To allay fears regarding what will follow after a complete US withdrawal, the Americans revert every now and again to the ‘conditions’ they have laid down. One such important one from the US’s point of view, was the commitment by the Taliban that they would severe ties with al Qaeda to prevent a repeat of Afghan soil being used for attacks against the US or its allies, a la 9/11. But a recent report by the UN reveals that these ties have not been broken and al Qaeda continues to operate in a number of Afghan provinces.
With the best goodwill and intentions in the world, no flight of imagination can convince one that the Taliban, holding all the cards as they do, are negotiating anything other than a US withdrawal, after which the Afghan government may prove a sitting duck.
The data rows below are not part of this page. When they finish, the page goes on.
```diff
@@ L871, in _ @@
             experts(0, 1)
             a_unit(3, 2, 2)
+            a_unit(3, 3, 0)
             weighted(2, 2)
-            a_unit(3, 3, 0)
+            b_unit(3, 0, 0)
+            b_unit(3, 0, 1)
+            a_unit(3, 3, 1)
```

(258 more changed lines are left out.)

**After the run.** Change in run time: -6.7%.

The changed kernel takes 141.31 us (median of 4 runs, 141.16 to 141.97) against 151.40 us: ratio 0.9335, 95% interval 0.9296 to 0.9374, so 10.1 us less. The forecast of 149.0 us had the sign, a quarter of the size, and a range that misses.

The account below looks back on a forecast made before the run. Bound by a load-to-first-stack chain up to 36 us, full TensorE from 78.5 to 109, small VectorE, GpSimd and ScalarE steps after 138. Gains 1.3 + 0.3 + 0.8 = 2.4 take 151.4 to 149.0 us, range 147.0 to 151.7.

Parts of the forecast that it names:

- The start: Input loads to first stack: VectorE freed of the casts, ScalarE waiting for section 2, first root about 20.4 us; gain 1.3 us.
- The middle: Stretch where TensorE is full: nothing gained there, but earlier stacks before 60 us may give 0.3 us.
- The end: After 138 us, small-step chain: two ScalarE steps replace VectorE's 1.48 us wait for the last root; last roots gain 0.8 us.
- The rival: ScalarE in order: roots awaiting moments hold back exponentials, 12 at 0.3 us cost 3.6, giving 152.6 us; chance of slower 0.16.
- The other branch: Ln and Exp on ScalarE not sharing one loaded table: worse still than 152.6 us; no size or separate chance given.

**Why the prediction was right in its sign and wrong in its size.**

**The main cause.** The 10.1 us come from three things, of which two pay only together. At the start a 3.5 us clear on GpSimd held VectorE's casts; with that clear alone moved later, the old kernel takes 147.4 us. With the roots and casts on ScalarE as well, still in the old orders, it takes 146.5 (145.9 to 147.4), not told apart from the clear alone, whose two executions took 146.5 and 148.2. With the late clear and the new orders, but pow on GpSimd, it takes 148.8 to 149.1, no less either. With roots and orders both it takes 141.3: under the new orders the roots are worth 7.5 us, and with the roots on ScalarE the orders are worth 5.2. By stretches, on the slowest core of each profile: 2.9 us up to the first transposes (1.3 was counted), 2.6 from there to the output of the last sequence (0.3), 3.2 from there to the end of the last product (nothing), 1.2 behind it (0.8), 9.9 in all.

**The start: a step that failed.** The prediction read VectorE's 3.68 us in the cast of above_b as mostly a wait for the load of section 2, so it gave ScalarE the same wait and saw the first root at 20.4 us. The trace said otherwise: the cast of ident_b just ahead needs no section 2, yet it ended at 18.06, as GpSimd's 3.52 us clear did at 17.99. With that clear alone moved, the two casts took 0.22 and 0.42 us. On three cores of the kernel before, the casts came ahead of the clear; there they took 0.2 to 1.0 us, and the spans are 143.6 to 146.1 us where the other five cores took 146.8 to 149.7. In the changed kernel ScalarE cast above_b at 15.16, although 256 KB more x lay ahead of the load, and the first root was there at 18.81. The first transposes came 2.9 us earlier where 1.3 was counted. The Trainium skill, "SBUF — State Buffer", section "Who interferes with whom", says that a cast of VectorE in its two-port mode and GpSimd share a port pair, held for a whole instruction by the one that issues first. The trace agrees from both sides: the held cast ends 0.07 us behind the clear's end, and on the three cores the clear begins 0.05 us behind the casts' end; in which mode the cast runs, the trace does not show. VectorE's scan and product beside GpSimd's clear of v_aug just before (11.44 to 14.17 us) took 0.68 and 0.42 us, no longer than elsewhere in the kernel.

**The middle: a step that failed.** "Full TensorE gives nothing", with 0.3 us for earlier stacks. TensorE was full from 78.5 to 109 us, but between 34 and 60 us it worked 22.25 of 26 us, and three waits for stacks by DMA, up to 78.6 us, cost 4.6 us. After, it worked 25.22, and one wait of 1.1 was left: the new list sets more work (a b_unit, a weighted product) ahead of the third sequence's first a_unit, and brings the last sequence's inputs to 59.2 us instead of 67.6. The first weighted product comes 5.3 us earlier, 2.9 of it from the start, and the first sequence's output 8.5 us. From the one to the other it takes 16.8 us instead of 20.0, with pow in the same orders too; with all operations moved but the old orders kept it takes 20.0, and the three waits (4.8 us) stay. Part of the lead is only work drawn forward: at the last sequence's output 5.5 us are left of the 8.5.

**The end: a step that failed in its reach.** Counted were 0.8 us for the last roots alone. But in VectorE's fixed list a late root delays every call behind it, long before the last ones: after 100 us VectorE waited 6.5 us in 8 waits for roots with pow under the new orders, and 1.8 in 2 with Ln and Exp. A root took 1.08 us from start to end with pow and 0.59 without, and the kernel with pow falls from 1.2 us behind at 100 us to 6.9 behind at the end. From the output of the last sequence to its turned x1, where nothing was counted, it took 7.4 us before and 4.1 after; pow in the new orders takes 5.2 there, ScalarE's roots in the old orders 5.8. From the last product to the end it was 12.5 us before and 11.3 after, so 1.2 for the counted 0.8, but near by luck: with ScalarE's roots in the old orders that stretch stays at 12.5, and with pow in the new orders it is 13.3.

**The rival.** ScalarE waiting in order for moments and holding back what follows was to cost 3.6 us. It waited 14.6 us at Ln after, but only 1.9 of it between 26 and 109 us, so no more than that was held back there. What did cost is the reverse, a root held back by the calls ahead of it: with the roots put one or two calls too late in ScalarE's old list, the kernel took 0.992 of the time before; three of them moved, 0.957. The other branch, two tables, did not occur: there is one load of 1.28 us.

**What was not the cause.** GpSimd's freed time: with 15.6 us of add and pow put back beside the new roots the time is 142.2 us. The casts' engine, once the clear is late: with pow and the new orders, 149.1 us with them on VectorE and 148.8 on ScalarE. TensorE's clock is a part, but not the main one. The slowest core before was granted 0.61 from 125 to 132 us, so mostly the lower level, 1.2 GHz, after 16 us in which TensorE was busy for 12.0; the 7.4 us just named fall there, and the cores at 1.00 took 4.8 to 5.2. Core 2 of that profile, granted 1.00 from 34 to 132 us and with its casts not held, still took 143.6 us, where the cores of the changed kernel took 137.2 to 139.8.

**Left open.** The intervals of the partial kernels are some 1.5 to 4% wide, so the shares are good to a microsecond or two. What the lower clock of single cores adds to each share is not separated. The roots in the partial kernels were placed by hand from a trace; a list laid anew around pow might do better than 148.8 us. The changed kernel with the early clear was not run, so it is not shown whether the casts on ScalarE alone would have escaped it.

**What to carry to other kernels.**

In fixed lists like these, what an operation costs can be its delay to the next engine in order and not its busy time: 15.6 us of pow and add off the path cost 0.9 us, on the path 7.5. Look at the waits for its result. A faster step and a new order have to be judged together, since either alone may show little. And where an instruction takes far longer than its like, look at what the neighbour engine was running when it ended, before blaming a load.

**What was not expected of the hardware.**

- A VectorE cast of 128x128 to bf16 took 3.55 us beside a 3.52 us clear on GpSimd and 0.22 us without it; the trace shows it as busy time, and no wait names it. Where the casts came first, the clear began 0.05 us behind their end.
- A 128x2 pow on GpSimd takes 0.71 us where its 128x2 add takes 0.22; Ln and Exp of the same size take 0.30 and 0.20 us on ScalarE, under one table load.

Its ability to resist and survive the likely offensive by the Taliban once the foreign forces are out of the way is already questionable. Given the US defeat, it is difficult to envisage any country being in a position to bolster the Afghan government. Another abandonment of Afghanistan, a la post-Soviet withdrawal in 1989, seems likely.
If Islamabad is having difficulty hiding its crowing at the victory of its creation the Taliban, it should pause and reflect. A Taliban victory in Afghanistan refreshes concerns regarding the Pakistani Taliban sheltering on Afghan soil along the poorly policed border with Pakistan. It should not be forgotten that the folly of fostering local Taliban during the Afghan wars eventually forced their erstwhile patrons to conduct massive military operations against them, which seriously wounded the snake and forced it to retreat across the border, without having scotched it. Such unthinking follies have been the hallmark of our Afghan policy for decades. One fears fresh problems of security along the border and the postponement of any return of the remaining Afghan refugees if and when a fundamentalist Taliban regime is once again in control of Afghanistan.